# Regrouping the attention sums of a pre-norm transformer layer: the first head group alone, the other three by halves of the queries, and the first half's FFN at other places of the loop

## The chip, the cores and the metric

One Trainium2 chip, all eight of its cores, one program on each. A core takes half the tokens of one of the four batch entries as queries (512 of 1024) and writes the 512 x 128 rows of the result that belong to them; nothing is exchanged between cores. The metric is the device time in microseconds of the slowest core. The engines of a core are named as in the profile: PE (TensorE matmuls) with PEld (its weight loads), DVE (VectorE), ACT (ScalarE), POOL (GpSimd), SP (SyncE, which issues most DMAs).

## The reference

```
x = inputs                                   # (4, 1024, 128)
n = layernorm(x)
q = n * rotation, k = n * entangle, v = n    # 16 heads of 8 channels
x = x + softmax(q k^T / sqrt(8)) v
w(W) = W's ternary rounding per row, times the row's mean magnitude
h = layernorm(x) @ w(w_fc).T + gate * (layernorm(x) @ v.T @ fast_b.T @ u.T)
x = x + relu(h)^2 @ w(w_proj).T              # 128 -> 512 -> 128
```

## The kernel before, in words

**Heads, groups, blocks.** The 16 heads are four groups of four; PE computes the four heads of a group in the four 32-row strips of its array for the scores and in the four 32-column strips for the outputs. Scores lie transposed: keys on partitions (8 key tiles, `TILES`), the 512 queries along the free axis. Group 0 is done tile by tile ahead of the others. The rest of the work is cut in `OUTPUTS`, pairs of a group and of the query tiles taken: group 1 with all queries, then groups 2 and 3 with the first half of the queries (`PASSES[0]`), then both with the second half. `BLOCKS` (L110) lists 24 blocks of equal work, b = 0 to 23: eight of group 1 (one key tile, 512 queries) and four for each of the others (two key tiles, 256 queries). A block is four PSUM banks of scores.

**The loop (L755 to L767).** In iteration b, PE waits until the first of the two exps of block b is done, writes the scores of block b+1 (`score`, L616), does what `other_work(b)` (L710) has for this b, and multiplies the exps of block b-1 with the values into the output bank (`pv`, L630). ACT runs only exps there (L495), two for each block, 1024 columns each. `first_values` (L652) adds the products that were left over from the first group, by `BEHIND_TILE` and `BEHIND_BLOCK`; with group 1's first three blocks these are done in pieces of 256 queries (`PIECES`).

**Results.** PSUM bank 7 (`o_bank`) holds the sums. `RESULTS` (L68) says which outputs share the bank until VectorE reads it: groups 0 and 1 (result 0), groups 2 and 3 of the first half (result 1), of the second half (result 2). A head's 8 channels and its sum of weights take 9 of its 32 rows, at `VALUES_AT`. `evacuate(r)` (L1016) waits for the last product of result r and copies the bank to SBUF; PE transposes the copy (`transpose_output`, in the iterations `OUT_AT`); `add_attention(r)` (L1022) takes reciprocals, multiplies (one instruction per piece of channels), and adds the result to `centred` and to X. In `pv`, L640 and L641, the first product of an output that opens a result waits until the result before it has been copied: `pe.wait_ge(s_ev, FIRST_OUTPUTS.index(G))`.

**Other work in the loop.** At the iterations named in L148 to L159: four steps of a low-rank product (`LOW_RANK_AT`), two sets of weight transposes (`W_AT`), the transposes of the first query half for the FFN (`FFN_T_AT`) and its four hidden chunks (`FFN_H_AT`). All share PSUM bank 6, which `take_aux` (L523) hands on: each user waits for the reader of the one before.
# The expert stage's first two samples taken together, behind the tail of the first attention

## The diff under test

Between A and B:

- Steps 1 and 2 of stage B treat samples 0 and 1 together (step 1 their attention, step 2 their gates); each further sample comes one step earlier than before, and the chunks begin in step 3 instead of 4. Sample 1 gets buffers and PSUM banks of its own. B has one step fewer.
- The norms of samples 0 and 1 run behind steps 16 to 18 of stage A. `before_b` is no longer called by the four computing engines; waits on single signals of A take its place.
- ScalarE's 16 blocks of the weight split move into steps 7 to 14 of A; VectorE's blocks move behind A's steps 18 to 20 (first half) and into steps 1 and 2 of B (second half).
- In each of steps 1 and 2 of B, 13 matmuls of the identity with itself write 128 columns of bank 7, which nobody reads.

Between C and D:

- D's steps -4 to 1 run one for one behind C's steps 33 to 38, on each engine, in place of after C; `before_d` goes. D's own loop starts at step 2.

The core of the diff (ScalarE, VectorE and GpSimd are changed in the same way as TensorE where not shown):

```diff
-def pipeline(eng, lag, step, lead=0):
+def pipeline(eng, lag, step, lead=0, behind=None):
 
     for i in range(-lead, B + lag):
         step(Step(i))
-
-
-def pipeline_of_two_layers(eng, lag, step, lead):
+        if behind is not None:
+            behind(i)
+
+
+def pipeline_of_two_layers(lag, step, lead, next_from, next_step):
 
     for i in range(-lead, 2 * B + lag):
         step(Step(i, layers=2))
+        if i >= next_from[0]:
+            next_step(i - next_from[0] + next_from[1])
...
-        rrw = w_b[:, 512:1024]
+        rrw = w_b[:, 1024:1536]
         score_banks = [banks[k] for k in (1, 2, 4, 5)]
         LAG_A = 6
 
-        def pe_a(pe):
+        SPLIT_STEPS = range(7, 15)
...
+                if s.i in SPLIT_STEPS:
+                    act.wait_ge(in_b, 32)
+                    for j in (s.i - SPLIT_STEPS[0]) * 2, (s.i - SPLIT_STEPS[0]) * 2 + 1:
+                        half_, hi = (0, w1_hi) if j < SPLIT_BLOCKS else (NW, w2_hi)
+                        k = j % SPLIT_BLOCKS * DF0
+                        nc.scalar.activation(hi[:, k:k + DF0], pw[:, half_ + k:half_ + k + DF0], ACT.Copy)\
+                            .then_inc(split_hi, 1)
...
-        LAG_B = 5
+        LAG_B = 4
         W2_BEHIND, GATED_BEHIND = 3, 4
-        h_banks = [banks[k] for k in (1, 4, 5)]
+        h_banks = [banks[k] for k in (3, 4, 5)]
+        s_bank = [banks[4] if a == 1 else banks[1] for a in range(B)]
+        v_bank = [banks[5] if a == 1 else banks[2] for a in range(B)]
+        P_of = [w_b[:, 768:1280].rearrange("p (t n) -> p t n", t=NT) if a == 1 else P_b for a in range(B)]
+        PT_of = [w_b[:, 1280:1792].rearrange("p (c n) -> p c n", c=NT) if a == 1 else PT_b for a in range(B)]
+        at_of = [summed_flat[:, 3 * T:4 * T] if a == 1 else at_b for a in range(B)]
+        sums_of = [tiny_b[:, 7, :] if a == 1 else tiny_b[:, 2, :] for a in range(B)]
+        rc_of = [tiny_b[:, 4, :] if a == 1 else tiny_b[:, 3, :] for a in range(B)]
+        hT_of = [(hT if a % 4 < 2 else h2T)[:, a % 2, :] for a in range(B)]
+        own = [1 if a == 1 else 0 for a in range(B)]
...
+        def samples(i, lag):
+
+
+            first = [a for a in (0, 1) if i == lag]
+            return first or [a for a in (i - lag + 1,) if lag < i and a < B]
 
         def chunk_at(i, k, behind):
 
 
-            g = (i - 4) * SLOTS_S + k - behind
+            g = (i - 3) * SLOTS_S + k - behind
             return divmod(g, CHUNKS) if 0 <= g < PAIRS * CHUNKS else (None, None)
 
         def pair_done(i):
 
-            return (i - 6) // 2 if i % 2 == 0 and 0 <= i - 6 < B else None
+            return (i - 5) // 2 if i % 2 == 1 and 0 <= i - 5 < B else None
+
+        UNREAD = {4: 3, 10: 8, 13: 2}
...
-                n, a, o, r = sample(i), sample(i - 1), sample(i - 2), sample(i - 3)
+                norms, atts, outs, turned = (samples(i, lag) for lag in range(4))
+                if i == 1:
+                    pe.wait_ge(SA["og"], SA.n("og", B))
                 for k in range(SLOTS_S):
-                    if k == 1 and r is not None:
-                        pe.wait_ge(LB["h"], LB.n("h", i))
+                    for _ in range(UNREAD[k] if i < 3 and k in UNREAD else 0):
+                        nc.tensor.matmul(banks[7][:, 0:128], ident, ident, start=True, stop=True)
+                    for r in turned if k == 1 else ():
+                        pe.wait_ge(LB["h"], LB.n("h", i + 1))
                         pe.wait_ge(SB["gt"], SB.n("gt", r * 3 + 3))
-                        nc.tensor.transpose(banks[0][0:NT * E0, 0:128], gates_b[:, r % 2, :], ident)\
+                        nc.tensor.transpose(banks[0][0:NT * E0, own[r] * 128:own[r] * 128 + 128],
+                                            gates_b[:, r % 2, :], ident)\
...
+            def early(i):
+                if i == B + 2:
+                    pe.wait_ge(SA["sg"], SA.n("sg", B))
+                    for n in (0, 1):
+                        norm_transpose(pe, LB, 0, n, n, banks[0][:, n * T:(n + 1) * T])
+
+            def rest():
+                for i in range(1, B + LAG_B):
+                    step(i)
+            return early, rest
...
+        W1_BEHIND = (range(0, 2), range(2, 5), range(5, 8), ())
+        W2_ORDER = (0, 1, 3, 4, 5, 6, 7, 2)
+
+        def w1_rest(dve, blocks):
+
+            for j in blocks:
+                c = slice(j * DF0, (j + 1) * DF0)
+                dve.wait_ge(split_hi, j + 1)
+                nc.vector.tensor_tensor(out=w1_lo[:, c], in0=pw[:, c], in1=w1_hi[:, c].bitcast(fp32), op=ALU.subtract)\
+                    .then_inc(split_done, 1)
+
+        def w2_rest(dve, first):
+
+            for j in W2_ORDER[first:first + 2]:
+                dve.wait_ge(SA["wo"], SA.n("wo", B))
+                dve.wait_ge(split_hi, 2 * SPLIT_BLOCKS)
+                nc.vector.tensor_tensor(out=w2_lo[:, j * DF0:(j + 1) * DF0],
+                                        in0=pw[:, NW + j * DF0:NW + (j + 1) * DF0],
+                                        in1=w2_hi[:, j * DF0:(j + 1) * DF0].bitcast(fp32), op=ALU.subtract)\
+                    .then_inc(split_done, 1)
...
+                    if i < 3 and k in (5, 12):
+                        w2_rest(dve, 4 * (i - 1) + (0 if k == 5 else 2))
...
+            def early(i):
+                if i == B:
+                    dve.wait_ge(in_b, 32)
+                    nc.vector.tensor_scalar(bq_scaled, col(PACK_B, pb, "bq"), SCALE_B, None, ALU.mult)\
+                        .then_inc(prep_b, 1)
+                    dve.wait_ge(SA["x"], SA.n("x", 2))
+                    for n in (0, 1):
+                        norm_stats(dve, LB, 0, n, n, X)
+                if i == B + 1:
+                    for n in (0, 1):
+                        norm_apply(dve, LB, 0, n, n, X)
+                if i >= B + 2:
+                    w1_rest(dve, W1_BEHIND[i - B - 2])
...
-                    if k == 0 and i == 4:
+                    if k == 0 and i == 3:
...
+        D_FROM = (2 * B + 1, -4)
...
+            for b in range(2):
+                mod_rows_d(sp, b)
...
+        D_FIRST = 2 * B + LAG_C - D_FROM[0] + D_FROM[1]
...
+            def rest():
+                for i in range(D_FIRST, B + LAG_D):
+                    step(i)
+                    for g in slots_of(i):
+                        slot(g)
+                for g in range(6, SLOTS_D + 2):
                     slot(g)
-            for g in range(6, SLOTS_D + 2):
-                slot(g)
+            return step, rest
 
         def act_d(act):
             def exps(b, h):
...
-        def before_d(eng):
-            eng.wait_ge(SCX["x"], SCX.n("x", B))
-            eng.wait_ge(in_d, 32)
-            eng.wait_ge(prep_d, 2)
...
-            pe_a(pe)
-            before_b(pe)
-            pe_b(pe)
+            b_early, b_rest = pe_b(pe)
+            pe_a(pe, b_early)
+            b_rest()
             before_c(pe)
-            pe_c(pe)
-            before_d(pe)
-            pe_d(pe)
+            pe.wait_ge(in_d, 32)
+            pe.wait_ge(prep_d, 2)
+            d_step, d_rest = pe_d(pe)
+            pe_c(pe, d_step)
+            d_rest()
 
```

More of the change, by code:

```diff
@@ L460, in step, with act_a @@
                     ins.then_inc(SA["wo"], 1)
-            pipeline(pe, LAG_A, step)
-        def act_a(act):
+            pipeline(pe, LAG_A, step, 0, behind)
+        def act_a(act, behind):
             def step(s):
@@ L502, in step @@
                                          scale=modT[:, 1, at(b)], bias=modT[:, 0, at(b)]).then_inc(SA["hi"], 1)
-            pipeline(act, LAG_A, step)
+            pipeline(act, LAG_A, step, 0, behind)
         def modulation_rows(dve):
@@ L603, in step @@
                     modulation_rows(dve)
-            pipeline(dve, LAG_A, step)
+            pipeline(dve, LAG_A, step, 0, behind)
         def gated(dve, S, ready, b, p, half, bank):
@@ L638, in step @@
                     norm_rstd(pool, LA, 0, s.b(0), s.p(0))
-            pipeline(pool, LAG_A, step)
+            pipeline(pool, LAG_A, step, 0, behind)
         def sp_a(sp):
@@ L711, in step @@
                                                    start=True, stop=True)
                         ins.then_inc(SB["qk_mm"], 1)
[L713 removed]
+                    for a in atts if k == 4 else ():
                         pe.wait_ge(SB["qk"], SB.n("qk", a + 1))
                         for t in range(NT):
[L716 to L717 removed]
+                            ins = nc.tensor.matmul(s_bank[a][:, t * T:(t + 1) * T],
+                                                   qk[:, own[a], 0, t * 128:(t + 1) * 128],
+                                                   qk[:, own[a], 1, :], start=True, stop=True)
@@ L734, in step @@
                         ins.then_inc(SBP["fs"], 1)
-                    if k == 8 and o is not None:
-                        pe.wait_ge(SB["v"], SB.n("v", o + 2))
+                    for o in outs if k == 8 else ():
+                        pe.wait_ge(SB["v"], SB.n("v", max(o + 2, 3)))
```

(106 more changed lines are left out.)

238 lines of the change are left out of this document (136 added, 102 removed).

++++++++++

### Problem requirements
Only the lines from the start of the material through the line bearing "banks of scores." are needed, restated exactly, with both end lines included.

### Solution to the exercise
# Regrouping the attention sums of a pre-norm transformer layer: the first head group alone, the other three by halves of the queries, and the first half's FFN at other places of the loop

## The chip, the cores and the metric

One Trainium2 chip, all eight of its cores, one program on each. A core takes half the tokens of one of the four batch entries as queries (512 of 1024) and writes the 512 x 128 rows of the result that belong to them; nothing is exchanged between cores. The metric is the device time in microseconds of the slowest core. The engines of a core are named as in the profile: PE (TensorE matmuls) with PEld (its weight loads), DVE (VectorE), ACT (ScalarE), POOL (GpSimd), SP (SyncE, which issues most DMAs).

## The reference

```
x = inputs                                   # (4, 1024, 128)
n = layernorm(x)
q = n * rotation, k = n * entangle, v = n    # 16 heads of 8 channels
x = x + softmax(q k^T / sqrt(8)) v
w(W) = W's ternary rounding per row, times the row's mean magnitude
h = layernorm(x) @ w(w_fc).T + gate * (layernorm(x) @ v.T @ fast_b.T @ u.T)
x = x + relu(h)^2 @ w(w_proj).T              # 128 -> 512 -> 128
```

## The kernel before, in words

**Heads, groups, blocks.** The 16 heads are four groups of four; PE computes the four heads of a group in the four 32-row strips of its array for the scores and in the four 32-column strips for the outputs. Scores lie transposed: keys on partitions (8 key tiles, `TILES`), the 512 queries along the free axis. Group 0 is done tile by tile ahead of the others. The rest of the work is cut in `OUTPUTS`, pairs of a group and of the query tiles taken: group 1 with all queries, then groups 2 and 3 with the first half of the queries (`PASSES[0]`), then both with the second half. `BLOCKS` (L110) lists 24 blocks of equal work, b = 0 to 23: eight of group 1 (one key tile, 512 queries) and four for each of the others (two key tiles, 256 queries). A block is four PSUM banks of scores.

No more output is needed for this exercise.